A veteran teacher at Luther Burbank High School, the biggest high school in Sacramento, Calif., is proposing that high-school teachers stop teaching Shakespeare because he’s just some old white guy who died a long time ago so what could he know about anything. [1] Luther Burbank High School is a mostly Asian-Hispanic school. But it does seem to have really terrible results when it comes to English language proficiency. Its overall numbers are pretty bad too. Clearly Dana Dusbiber and her overpaid colleagues aren’t doing their jobs too well. [4] In a piece published in the Washington Post, Dana Dusbiber explains that we should “leave Shakespeare out of the English curriculum entirely” because she “[does] not believe that a long-dead, British guy is the only writer who can teach [her] students about the human condition.” [2] She wrote:
I do not believe that I am “cheating” my students because we do not read Shakespeare. […] I do not believe that not viewing “Romeo and Juliet” or any other modern adaptation of a Shakespeare play will make my students less able to go out into the world and understand language or human behavior. Mostly, I do not believe I should do something in the classroom just because it has “always been done that way.” [2]

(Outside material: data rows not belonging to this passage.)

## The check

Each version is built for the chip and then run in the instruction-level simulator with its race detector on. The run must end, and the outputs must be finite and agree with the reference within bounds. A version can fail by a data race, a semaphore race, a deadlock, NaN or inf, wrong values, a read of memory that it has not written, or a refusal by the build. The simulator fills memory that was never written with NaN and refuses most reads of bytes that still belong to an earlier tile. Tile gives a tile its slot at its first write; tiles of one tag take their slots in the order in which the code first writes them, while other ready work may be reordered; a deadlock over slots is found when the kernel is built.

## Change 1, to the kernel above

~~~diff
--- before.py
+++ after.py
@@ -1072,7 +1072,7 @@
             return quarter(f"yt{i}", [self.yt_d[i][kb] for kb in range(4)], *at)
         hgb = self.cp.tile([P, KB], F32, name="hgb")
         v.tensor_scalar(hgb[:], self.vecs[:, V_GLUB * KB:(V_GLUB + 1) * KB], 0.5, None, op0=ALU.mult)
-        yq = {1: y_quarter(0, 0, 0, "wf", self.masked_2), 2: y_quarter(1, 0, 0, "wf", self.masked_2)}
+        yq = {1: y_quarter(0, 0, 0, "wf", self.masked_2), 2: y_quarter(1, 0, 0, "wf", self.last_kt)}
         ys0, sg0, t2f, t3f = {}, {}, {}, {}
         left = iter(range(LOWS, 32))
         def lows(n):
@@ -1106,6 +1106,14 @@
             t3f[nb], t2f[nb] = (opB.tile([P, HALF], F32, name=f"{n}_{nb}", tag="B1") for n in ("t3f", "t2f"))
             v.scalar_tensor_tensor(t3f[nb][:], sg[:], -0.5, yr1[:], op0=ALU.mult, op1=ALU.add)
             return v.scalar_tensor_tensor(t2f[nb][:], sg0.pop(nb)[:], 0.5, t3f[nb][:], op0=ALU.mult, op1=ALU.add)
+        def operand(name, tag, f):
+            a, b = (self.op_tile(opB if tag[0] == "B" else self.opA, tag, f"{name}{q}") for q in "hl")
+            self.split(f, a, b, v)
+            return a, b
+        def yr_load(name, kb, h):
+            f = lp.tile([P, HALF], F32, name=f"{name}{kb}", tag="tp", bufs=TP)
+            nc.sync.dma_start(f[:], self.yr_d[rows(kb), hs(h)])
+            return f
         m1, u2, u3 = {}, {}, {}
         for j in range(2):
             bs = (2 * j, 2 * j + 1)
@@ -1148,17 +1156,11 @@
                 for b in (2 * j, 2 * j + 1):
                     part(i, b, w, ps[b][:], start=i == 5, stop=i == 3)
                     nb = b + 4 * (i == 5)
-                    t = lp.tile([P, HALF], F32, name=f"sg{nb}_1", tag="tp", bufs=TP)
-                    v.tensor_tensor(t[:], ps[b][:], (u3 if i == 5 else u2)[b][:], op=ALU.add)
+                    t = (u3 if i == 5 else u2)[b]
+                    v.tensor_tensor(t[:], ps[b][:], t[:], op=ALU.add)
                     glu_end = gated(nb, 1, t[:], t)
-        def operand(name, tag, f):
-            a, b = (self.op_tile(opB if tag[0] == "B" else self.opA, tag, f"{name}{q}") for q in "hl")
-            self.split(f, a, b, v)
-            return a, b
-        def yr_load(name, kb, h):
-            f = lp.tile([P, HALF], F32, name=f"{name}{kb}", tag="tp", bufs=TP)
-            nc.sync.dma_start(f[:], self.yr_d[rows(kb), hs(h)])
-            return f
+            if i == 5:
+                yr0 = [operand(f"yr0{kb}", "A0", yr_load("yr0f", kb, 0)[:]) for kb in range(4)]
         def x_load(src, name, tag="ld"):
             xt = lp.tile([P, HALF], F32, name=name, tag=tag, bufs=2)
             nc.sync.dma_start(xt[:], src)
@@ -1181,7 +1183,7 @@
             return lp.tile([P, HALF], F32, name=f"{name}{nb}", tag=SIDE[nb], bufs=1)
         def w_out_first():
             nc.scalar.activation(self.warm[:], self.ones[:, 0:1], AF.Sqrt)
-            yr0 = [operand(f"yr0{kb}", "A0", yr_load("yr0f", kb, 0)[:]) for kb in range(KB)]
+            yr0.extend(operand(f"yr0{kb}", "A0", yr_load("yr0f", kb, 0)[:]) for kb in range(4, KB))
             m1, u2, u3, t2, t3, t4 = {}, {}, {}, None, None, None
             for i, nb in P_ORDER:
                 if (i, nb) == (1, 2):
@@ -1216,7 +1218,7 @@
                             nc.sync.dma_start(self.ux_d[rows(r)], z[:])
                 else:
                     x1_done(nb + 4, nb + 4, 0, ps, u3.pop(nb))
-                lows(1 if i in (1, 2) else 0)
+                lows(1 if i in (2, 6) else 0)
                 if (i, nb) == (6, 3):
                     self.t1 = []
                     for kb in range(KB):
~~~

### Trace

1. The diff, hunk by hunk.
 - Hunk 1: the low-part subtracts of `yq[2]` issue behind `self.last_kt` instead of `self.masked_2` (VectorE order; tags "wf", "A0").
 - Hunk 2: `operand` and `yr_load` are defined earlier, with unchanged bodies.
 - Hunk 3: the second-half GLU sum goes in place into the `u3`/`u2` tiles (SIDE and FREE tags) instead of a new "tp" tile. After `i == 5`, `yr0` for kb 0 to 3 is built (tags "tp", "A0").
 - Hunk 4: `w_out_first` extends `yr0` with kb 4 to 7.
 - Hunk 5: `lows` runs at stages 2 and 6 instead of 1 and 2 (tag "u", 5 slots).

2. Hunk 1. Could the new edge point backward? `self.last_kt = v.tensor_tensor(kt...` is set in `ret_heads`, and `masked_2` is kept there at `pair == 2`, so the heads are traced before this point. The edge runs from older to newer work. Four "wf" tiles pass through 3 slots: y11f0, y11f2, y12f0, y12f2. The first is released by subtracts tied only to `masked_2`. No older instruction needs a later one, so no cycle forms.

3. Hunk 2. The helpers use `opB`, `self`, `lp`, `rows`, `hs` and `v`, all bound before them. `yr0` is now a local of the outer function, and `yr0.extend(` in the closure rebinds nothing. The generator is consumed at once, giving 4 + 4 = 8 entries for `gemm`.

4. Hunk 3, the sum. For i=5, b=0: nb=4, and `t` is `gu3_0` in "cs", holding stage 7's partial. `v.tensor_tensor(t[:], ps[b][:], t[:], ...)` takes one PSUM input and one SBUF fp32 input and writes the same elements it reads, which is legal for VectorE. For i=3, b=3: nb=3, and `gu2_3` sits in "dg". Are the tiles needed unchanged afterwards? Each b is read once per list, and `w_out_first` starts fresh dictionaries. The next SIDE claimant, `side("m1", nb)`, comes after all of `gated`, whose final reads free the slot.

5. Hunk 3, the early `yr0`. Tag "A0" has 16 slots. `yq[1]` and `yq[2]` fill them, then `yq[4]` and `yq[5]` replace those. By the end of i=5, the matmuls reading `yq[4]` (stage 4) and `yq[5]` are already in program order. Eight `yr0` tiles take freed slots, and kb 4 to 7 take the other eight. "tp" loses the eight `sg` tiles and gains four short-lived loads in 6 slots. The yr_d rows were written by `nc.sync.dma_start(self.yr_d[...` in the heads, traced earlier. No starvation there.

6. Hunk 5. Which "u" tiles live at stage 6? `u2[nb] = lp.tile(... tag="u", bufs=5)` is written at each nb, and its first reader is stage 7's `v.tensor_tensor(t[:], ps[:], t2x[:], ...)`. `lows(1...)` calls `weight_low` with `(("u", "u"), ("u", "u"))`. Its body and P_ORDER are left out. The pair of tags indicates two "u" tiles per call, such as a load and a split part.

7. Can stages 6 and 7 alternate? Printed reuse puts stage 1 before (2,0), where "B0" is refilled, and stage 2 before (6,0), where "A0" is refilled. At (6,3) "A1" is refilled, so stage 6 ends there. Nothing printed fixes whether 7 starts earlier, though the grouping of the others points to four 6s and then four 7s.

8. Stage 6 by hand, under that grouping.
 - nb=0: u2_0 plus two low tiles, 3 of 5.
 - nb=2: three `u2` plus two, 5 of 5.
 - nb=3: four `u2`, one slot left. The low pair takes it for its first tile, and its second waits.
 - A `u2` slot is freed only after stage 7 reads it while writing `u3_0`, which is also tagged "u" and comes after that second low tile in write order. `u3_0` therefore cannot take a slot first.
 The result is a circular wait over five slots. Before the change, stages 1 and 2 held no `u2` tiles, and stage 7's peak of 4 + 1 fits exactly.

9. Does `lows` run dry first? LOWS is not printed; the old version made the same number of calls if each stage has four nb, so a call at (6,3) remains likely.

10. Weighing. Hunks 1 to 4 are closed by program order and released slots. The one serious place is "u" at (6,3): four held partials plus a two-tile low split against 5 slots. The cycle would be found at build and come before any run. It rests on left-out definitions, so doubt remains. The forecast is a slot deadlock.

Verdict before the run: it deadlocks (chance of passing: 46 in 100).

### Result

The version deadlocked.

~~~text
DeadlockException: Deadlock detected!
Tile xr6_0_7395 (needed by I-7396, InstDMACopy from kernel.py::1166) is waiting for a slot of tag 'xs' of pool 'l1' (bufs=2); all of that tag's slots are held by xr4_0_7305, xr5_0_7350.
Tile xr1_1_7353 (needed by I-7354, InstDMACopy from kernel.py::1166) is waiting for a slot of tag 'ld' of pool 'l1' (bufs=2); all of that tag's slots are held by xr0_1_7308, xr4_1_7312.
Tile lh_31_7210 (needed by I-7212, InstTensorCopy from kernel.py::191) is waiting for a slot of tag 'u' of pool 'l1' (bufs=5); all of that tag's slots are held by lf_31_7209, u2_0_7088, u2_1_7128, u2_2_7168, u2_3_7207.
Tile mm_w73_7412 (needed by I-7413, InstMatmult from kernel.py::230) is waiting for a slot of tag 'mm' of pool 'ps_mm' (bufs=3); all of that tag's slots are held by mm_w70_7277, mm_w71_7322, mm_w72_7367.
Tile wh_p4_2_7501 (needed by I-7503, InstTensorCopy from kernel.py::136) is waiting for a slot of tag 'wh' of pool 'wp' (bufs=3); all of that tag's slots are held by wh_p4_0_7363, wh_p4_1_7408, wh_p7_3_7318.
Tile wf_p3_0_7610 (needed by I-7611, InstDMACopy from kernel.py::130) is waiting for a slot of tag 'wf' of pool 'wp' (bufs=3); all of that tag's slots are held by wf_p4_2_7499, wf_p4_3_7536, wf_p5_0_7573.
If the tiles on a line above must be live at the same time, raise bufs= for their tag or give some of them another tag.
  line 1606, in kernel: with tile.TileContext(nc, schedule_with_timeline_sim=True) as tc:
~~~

What follows explains why Dana Dusbiber is perhaps the worst English Teacher ever to step in front of an American classroom. The reason why she don’t want to teach Shakespear is…. you guessed it… because of “diversity.”
“I am a high school English teacher. I am not supposed to dislike Shakespeare.” [2]
Well… as a lazy-ass pot smoking leftover from the sixties, of course you’re supposed to dislike him. You’re a product of a corrupt useless educracy that chooses to teach left-wing politics instead of basic literacy. [4]
“And not only do I dislike Shakespeare because of my own personal disinterest in reading stories written in an early form of the English language that I cannot always easily navigate, but also because there is a WORLD of really exciting literature out there that better speaks to the needs of my very ethnically-diverse and wonderfully curious modern-day students.” [2]
In clear, she admits to being unable to read Shakespeare, demonstrates her terrible writing skills and papers her incompetence over by invoking diversity. [4] Even when it comes to her white students, Dusbiber says, the dead, white Bard has limited relevance in the classroom. “If we only teach white students, it is our imperative duty to open them up to a world of diversity through literature that they may never encounter anywhere else in their lives.” [16]
What I worry about is that as long as we continue to cling to ONE (white) MAN’S view of life as he lived it so long ago, we (perhaps unwittingly) promote the notion that other cultural perspectives are less important. [2]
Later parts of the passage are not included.